Mini-folk griego
Aunque ya ha expuesto su trabajo en lugares como el Museo Histórico de Atenas y el Liceo Helénico de Sídney, el joven Petros Kaminiotis dice que todavía tiene un largo camino por recorrer si quiere completar su cometido artístico, que no es otro que representar la totalidad de los trajes folclóricos de su Grecia de natalicio. De curioso modo, dicho sea de paso, porque los modelitos típicos que confecciona con mimo este ateniense de 24 años están hechos a pequeñísima escala en pos de calzarles como un guante a sus liliputienses modelos, que no llegan a los 8 centímetros de altura.
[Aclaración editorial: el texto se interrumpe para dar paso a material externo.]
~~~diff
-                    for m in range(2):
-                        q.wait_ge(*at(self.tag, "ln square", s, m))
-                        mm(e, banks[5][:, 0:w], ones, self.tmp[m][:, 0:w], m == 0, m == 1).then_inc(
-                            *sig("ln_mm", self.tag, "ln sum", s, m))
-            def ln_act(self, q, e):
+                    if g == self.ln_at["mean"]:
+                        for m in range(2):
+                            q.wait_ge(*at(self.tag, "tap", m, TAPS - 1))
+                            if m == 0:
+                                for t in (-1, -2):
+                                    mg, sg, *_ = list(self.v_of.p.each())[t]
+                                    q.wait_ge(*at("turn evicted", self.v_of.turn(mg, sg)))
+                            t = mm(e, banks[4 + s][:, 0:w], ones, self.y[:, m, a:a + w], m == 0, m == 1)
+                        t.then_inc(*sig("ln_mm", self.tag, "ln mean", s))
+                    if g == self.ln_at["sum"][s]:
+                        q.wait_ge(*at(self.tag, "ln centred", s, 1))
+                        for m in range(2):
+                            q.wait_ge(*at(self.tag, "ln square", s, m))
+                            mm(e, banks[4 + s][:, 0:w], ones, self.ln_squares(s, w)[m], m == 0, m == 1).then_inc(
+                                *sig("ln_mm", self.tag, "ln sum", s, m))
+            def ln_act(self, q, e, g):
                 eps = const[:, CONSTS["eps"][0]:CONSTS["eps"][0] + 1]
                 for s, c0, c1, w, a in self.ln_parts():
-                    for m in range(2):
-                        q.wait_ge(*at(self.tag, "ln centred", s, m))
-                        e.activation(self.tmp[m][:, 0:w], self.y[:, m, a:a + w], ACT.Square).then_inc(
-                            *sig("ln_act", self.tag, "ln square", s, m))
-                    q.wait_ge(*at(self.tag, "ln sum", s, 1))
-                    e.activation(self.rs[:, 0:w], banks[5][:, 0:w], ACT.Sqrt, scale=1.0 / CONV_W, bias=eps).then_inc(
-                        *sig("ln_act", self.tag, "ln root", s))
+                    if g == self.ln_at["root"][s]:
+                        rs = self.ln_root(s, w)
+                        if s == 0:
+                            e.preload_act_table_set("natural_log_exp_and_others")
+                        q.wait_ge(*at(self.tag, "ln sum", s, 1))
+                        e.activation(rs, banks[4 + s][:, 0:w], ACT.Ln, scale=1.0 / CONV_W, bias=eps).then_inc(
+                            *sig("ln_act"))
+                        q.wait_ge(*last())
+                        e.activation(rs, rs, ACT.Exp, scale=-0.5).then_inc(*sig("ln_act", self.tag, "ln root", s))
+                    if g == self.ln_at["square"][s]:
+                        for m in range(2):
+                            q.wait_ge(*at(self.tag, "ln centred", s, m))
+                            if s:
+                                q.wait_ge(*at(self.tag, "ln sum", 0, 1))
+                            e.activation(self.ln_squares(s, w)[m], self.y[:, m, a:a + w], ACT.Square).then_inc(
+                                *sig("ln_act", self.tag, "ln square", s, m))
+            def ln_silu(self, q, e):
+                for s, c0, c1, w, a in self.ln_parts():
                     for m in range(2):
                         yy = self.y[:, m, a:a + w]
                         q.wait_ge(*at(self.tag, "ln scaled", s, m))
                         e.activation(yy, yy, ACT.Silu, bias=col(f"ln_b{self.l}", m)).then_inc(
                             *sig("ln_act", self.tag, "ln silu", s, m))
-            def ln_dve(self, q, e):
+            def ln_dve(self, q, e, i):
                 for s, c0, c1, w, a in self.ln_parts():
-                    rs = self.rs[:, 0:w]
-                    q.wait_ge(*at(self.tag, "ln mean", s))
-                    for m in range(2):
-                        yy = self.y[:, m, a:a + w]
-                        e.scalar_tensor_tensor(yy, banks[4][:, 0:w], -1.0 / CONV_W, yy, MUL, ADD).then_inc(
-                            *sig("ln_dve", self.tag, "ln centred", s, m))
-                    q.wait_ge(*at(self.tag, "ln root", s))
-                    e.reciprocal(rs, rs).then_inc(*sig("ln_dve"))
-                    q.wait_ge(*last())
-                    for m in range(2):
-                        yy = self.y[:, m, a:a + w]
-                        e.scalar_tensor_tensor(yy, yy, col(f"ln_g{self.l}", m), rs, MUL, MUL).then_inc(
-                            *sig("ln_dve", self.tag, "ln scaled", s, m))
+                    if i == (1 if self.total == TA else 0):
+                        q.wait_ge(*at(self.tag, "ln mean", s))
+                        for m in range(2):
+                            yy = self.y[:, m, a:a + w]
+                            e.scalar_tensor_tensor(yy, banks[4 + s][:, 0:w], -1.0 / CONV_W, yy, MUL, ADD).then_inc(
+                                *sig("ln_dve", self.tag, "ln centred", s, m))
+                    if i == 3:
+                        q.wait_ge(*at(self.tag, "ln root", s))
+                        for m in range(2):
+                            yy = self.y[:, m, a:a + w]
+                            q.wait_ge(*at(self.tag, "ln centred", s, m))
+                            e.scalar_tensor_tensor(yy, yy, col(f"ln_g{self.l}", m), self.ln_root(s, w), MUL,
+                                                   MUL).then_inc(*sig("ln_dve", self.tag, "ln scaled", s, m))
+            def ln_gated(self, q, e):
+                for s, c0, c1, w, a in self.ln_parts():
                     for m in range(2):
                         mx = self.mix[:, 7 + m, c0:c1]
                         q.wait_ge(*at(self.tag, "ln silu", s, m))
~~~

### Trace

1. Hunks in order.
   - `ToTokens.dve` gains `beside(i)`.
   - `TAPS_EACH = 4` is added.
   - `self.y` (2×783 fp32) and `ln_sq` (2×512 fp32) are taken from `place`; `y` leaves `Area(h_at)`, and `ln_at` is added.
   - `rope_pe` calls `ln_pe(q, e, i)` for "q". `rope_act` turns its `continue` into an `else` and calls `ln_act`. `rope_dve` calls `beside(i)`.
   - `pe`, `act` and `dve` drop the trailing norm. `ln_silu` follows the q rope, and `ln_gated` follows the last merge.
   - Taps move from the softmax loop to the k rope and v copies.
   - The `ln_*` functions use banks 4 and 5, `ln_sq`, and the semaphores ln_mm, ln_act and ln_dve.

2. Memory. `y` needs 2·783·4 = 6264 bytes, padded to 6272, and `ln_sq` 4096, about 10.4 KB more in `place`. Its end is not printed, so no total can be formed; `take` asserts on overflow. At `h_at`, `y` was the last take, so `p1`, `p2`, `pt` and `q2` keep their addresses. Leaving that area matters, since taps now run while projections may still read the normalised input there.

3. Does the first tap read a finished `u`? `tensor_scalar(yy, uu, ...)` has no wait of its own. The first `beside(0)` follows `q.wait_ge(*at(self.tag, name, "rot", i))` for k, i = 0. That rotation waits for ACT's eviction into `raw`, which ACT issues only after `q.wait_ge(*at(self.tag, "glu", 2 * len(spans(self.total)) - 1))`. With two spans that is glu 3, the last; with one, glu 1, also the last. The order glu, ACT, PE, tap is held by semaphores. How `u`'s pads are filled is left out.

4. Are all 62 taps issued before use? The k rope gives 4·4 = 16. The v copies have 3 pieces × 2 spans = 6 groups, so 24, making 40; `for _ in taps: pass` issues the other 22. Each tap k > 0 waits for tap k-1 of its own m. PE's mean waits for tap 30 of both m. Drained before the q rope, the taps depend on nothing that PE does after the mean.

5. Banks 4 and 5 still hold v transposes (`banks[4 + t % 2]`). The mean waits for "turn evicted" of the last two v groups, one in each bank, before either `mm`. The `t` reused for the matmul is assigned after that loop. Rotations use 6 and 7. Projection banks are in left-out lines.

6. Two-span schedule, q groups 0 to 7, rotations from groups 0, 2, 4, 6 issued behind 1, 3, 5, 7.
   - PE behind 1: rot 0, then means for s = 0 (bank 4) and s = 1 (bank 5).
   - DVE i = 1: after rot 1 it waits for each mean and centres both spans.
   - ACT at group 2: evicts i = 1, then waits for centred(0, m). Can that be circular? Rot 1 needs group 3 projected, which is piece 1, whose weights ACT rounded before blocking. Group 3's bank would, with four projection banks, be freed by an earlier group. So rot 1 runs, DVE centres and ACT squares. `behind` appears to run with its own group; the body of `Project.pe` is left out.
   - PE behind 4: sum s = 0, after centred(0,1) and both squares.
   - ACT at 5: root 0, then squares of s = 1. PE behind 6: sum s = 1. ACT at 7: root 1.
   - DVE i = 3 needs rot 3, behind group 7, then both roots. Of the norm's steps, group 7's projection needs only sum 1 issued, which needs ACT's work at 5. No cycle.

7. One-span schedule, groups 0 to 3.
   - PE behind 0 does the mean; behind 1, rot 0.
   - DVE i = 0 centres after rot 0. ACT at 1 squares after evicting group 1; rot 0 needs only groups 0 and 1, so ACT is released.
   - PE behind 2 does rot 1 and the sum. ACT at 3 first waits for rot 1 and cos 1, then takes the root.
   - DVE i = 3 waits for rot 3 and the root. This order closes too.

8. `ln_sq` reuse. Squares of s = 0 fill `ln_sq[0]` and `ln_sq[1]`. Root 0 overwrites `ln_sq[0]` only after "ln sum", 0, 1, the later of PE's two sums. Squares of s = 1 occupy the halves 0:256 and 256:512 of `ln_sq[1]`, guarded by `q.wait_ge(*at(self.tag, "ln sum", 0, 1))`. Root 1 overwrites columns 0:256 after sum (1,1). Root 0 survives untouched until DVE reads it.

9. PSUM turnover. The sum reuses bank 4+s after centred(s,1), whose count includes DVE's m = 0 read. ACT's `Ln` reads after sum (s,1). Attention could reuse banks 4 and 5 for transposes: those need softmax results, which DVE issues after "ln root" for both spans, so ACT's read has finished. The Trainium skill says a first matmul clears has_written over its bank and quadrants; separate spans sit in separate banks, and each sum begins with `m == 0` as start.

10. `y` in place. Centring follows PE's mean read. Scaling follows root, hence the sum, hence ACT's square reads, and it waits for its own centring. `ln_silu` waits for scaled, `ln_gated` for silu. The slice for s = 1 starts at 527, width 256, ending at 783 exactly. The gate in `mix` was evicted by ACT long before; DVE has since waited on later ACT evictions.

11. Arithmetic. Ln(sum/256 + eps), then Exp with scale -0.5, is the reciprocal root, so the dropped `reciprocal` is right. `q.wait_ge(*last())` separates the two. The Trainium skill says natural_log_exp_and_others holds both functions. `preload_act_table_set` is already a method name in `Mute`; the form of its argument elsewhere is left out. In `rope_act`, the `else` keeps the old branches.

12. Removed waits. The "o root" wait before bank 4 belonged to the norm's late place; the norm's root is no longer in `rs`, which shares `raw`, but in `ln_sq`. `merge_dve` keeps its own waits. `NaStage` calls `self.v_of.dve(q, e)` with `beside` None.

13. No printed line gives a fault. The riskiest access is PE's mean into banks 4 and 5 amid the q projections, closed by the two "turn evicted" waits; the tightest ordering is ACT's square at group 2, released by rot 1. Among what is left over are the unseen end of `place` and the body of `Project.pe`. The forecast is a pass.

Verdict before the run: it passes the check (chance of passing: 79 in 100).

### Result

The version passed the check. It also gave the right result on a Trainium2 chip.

Son, valga la aclaración, sus playmobils de infancia, chiche favorito al que el también bailarín folclórico viste con elaborados trajes para mostrar a jóvenes audiencias la compleja y asombrosa variedad que tiene en su haber la cultura griega. “Seguiré hasta completar todas las regiones y sus diferentes vestuarios, aunque me lleve la vida entera”, asegura el comprometido muchacho, que comparte sus creaciones miniatura en la cuenta de Instagram PlaymoGreek. “Antes, la pilcha indicaba si la mujer estaba comprometida o casada, incluso cuántos hijos tenía. Su atuendo, en otras palabras, era una forma de declarar quién era, que es lo contrario a lo que sucede hoy en día, cuando todos se visten igual según las tendencias imperantes. Es una pena lo rápido que se ha perdido esta manifestación cultural”, comparte quien pasa cada rato libre investigando para así lograr “la más absoluta precisión y autenticidad”. Hay diseños en los que ha invertido más de dos semanas, tras -dicho está- “buscar referencias cruzadas previo a su confección: estudio libros del tema, visito museos y colecciones, viajo a fiestas populares, pero especialmente rastreo imágenes antiguas porque, aunque sean en blanco y negro, acaban siendo de las fuentes más confiables”. Un laburazo para disfrazar muñequitos, aunque con fines de divulgación cultural, ojito.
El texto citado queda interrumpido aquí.